Se Maomé não vai à montanha, a montanha vai a Maomé… Três dermatologistas de Santarém criaram um projeto que procura sensibilizar a população idosa do Ribatejo para os problemas de saúde da pele. Para isso, irão eles próprios a uma série de instituições de terceira idade para desenvolver ações de sensibilização. A iniciativa já lhes valeu um prémio.

Quatrocentas e cinquenta e três mil. Segundo os Censos 2011, é este o número de pessoas que vivem no distrito de Santarém. Destes, refere o INE, 105 mil têm mais de 65 anos. Se juntarmos a estes dados o facto de haver, na região, apenas oito dermatologistas num hospital público (o distrital de Santarém) para todos estes habitantes, estamos perante um problema. Isto porque o acesso a cuidados de saúde por parte da população mais idosa é muitas vezes dificultado devido ao isolamento, falta de transporte ou falta de acompanhamento.

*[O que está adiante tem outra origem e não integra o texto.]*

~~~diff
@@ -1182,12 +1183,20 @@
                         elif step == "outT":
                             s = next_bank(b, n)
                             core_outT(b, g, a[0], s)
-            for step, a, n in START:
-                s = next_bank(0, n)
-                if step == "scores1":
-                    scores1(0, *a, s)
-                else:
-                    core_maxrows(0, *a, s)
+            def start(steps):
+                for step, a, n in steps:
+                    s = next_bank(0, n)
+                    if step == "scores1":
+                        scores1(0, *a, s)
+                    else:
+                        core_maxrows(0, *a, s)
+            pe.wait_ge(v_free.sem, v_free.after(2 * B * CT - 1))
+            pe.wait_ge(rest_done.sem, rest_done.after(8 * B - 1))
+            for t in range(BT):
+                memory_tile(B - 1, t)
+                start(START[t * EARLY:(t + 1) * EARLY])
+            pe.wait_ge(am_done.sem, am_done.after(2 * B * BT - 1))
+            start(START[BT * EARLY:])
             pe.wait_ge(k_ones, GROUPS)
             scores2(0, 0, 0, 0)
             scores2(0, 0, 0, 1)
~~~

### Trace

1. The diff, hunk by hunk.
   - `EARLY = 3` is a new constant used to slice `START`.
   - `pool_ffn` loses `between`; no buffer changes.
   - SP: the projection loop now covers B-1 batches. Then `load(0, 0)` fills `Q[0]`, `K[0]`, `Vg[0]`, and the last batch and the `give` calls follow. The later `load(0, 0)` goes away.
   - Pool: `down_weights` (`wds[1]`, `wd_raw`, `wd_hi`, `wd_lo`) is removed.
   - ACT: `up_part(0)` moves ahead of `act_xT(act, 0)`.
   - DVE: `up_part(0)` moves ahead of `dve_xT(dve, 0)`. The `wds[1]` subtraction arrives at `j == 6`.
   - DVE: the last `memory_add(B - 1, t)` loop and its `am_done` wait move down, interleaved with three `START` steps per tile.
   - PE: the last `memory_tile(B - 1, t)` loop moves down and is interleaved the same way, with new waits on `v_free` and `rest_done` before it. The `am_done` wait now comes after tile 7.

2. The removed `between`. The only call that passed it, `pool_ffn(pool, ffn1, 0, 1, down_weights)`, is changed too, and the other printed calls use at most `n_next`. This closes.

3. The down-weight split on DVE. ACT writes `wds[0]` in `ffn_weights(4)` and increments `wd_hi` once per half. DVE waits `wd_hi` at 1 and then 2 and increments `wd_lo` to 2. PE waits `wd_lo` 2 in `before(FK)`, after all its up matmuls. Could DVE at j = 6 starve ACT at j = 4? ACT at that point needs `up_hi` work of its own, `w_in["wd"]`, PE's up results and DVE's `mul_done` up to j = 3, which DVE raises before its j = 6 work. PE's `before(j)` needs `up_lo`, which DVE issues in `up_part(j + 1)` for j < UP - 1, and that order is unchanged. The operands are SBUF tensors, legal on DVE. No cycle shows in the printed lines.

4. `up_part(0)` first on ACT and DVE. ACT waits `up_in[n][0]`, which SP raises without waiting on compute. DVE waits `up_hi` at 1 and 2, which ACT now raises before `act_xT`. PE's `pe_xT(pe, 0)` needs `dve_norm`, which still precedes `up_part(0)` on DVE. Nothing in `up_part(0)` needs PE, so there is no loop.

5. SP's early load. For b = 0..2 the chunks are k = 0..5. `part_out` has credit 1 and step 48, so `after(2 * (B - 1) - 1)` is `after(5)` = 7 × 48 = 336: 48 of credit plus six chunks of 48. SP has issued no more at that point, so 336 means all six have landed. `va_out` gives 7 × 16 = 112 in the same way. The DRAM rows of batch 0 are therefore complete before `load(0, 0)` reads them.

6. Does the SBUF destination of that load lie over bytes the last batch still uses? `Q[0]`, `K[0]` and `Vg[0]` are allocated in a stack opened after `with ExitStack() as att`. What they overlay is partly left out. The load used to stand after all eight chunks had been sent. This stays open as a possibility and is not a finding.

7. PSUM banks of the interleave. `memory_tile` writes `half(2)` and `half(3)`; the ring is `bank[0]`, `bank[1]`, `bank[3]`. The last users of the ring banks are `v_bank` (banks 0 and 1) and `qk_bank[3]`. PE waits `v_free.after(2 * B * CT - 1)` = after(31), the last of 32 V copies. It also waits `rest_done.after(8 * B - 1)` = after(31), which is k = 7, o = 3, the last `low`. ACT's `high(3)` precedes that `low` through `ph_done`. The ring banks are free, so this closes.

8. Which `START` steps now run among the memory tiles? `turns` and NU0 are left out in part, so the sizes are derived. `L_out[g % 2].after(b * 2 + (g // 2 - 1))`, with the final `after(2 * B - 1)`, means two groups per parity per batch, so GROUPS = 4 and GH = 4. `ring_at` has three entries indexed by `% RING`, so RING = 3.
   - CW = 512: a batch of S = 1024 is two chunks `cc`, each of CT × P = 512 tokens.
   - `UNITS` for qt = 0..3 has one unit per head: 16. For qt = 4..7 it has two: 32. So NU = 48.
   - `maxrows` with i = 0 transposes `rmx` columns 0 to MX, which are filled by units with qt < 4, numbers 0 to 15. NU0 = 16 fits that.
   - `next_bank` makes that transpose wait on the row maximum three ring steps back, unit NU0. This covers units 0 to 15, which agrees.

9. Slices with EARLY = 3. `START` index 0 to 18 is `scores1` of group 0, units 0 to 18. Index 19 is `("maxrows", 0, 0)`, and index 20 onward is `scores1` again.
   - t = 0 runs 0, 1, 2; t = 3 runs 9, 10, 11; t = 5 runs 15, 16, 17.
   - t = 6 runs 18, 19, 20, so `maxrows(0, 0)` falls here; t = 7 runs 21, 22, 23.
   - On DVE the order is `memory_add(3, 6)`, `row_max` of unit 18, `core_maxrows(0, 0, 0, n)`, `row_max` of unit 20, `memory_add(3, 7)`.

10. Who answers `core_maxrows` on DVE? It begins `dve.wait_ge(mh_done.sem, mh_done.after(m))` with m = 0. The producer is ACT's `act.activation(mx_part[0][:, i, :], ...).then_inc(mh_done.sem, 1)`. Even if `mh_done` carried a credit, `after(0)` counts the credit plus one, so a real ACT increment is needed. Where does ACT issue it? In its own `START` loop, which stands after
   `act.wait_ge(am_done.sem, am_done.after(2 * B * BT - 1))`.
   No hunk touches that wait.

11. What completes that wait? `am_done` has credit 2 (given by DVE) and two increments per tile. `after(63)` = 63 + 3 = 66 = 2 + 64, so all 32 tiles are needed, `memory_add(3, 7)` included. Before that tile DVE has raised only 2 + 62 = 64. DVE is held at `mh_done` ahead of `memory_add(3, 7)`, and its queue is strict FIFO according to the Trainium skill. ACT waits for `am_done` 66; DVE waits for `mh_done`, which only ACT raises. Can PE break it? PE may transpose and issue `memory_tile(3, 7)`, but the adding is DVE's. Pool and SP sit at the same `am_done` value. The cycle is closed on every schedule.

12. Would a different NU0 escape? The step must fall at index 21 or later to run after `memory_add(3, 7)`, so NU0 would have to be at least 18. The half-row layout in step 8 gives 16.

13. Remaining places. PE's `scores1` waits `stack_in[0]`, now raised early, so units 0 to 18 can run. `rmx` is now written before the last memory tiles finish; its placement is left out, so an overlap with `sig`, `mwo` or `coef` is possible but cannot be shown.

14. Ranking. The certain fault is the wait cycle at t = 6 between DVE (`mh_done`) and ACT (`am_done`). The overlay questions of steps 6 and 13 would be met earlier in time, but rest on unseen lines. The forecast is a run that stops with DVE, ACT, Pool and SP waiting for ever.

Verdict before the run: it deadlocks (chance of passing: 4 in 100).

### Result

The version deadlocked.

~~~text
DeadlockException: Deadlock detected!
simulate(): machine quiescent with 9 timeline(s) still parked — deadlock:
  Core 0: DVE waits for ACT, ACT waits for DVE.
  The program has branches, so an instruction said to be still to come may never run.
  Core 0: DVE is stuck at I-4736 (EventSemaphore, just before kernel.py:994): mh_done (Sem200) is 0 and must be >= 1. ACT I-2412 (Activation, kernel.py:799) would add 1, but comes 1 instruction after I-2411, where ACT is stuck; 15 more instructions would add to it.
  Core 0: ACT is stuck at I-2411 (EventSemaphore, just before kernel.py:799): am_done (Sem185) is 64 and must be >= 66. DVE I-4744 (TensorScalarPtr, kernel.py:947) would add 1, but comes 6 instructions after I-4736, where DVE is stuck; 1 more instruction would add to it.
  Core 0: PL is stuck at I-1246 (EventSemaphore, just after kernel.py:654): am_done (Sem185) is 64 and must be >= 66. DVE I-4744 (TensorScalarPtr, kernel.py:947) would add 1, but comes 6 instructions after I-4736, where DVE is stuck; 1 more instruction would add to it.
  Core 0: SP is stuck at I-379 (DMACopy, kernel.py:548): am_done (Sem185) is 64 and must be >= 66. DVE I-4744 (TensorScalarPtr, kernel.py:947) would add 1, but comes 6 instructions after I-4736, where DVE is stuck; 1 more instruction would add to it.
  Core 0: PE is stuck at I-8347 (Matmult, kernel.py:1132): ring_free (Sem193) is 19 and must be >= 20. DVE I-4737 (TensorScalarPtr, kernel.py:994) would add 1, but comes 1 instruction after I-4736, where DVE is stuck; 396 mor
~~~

Grande parte do tempo de trabalho dos dermatologistas do Hospital Distrital de Santarém é passado em consultas, nas quais a maioria dos pacientes tem diagnósticos de cancro de pele. «Muitos chegam com tumores de grandes dimensões, que exigem uma intervenção terapêutica mais complexa e por vezes mais agressiva», diz o especialista César Martins.

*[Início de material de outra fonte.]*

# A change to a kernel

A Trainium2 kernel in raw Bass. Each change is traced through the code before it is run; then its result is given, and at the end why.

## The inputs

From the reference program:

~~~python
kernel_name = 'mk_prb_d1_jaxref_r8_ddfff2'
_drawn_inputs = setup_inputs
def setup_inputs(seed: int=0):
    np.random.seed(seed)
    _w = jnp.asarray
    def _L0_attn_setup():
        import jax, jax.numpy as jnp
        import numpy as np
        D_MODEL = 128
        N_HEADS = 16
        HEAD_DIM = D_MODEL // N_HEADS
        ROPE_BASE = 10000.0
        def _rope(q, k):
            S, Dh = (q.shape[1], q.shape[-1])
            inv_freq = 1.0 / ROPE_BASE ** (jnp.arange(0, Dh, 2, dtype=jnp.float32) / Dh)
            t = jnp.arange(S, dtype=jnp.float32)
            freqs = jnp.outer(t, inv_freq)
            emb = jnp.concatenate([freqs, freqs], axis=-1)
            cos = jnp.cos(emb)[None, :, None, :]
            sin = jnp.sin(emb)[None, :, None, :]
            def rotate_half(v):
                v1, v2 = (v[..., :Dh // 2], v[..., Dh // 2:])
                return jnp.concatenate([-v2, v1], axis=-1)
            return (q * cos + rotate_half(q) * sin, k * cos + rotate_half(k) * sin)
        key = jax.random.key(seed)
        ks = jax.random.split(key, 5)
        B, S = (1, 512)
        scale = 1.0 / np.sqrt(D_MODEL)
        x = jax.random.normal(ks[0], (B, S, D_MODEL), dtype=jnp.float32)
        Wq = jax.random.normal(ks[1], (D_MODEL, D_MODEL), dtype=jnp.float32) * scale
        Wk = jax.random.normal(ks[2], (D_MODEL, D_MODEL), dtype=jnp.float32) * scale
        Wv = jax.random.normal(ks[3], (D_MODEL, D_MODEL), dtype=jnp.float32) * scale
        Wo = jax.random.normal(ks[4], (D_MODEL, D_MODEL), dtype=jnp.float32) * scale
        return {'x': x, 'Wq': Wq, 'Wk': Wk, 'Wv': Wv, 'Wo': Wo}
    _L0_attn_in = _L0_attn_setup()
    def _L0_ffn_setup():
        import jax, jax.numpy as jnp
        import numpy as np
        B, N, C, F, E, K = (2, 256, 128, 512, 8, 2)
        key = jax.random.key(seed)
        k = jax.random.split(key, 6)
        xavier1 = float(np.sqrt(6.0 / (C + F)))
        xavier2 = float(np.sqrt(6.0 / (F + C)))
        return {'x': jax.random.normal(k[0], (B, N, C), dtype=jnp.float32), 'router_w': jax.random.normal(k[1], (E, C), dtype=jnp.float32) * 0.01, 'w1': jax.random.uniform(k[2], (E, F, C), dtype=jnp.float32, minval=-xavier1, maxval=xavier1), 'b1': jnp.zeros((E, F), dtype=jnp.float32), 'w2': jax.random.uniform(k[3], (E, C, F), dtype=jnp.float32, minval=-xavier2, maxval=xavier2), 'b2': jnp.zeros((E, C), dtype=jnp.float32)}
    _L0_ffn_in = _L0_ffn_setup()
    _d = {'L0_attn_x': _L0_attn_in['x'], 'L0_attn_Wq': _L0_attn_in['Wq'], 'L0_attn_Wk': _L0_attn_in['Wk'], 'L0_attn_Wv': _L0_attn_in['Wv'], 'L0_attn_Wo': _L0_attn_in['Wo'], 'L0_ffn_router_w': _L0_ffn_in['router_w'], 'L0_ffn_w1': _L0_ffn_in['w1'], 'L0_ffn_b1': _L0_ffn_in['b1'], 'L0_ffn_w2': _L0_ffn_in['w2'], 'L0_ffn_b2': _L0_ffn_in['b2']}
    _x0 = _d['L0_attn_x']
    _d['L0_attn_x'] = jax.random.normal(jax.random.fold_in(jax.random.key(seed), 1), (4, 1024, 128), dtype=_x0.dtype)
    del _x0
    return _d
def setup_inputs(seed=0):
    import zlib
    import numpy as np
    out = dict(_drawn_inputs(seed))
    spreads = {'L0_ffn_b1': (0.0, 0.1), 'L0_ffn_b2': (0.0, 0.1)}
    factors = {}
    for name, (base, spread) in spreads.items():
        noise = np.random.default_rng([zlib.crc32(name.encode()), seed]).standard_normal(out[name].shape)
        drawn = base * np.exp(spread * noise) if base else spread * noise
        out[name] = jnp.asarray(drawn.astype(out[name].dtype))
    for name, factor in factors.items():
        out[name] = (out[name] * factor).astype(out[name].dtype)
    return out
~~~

A pensar nestas questões, e com a ajuda das colegas Margarida Rato e Ana Filipe Monteiro, César Martins criou um projeto inovador para a região. Chamaram-lhe «A vida continua, viva a sua pele» e, através de rastreios e sessões educativas gratuitas, os três dermatologistas esperam dar resposta aos problemas da falta de mobilidade e de informação acerca do cancro cutâneo e da prevenção da desidratação, particularmente em faixas etárias mais altas.

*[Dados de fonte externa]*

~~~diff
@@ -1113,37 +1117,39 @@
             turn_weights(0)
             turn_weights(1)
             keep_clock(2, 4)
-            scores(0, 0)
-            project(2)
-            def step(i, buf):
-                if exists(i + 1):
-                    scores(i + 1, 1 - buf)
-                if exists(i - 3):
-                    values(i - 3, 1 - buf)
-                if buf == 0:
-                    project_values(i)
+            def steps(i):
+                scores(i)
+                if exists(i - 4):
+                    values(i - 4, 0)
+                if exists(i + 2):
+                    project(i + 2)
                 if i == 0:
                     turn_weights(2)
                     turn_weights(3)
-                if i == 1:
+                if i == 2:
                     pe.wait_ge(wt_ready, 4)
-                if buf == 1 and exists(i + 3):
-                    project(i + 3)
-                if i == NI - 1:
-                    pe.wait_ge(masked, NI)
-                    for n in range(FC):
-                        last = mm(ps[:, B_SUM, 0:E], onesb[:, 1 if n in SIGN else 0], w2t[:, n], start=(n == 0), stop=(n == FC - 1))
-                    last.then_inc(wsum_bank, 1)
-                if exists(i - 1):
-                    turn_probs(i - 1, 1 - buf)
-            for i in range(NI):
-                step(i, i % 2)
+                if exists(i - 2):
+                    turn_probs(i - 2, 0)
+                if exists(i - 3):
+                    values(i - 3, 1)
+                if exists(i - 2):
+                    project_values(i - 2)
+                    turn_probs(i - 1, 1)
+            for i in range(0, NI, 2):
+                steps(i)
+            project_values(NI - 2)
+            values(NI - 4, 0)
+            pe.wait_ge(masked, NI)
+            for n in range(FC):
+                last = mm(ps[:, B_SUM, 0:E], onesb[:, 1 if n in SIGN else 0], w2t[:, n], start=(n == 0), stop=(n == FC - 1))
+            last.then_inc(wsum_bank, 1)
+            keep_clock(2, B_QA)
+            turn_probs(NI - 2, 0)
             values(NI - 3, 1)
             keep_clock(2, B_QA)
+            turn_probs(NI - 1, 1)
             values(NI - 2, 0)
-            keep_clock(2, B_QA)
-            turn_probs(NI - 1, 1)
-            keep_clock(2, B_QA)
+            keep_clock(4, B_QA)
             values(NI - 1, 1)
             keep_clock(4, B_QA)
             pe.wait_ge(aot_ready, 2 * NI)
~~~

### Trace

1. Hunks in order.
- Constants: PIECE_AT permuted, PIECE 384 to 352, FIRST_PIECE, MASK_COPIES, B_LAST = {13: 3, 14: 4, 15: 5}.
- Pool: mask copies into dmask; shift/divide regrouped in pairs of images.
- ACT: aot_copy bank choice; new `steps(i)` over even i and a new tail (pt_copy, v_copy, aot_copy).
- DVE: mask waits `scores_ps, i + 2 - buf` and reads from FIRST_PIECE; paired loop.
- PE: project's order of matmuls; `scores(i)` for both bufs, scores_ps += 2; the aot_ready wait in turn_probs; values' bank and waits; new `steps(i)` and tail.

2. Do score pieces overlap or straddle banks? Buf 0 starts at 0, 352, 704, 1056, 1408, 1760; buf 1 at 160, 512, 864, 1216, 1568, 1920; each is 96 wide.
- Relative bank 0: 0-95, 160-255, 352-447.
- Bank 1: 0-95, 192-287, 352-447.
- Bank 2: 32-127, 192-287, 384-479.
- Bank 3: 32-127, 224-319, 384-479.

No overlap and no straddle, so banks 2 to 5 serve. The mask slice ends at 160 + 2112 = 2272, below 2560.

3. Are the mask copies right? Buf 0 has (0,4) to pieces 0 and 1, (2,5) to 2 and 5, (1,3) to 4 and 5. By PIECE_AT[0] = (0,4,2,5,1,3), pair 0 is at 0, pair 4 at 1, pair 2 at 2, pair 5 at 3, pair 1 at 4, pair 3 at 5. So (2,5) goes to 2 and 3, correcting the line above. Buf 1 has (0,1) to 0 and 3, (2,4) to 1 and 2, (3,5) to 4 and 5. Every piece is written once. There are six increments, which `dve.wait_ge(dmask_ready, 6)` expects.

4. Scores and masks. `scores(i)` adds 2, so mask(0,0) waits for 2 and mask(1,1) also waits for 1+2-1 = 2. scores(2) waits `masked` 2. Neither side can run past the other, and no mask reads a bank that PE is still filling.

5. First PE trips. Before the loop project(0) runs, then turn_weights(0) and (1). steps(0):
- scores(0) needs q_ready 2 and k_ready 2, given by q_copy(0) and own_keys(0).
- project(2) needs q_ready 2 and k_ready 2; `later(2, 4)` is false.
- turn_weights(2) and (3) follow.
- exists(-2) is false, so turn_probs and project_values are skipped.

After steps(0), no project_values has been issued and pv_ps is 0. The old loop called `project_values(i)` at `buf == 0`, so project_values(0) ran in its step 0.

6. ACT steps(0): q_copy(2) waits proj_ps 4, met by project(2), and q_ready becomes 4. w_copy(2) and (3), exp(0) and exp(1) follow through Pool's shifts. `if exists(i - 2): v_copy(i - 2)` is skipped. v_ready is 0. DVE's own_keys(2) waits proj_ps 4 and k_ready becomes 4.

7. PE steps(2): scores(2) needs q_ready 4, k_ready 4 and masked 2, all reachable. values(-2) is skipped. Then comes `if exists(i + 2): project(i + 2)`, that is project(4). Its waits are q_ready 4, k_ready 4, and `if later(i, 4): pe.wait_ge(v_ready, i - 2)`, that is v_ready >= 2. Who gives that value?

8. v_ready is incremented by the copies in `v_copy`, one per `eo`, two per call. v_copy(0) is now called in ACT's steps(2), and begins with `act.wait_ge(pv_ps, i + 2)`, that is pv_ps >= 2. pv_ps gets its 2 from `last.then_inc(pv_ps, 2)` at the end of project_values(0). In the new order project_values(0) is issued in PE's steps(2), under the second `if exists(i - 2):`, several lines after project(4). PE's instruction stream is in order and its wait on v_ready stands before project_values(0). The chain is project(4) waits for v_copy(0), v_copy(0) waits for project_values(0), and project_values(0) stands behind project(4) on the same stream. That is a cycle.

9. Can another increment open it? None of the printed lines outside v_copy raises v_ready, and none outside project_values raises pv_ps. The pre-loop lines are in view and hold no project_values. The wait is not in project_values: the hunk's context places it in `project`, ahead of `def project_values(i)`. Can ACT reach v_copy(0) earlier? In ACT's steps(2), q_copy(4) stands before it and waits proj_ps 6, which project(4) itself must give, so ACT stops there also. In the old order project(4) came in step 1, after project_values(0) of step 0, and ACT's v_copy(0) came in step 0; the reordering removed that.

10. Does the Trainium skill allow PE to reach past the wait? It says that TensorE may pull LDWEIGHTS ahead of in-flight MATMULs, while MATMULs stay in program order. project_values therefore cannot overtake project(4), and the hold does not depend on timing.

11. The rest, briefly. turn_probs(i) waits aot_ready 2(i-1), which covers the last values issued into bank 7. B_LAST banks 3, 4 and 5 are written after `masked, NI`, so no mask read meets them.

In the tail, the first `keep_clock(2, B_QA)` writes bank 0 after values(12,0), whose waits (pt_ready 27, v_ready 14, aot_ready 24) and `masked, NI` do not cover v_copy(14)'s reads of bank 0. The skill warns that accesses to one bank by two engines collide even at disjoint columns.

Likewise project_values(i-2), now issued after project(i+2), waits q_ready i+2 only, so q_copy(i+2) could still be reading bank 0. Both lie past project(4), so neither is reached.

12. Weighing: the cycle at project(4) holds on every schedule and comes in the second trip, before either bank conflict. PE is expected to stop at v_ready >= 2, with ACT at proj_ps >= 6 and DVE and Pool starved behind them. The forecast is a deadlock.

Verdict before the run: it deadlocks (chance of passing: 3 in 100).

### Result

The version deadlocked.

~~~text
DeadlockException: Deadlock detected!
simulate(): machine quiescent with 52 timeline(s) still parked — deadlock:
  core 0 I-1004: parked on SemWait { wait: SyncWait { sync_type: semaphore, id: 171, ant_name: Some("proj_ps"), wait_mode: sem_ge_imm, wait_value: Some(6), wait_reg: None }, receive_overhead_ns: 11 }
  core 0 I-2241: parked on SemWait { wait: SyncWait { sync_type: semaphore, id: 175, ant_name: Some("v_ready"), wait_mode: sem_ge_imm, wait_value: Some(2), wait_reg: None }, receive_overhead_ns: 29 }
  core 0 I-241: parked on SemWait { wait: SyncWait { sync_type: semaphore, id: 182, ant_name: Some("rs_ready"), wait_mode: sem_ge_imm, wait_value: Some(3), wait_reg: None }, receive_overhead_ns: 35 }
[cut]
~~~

Mas ensinar pessoas com mais de 65 anos a ter alguns cuidados de prevenção do cancro cutâneo e da desidratação não se espera uma tarefa fácil, apesar de ser de extraordinária importância do ponto de vista clínico. E humanitário, também – Ana, César e Margarida partilham a mesma paixão pela especialidade que escolheram, juntando o sentido de humanismo e de ajuda ao próximo à profissão de todos os dias.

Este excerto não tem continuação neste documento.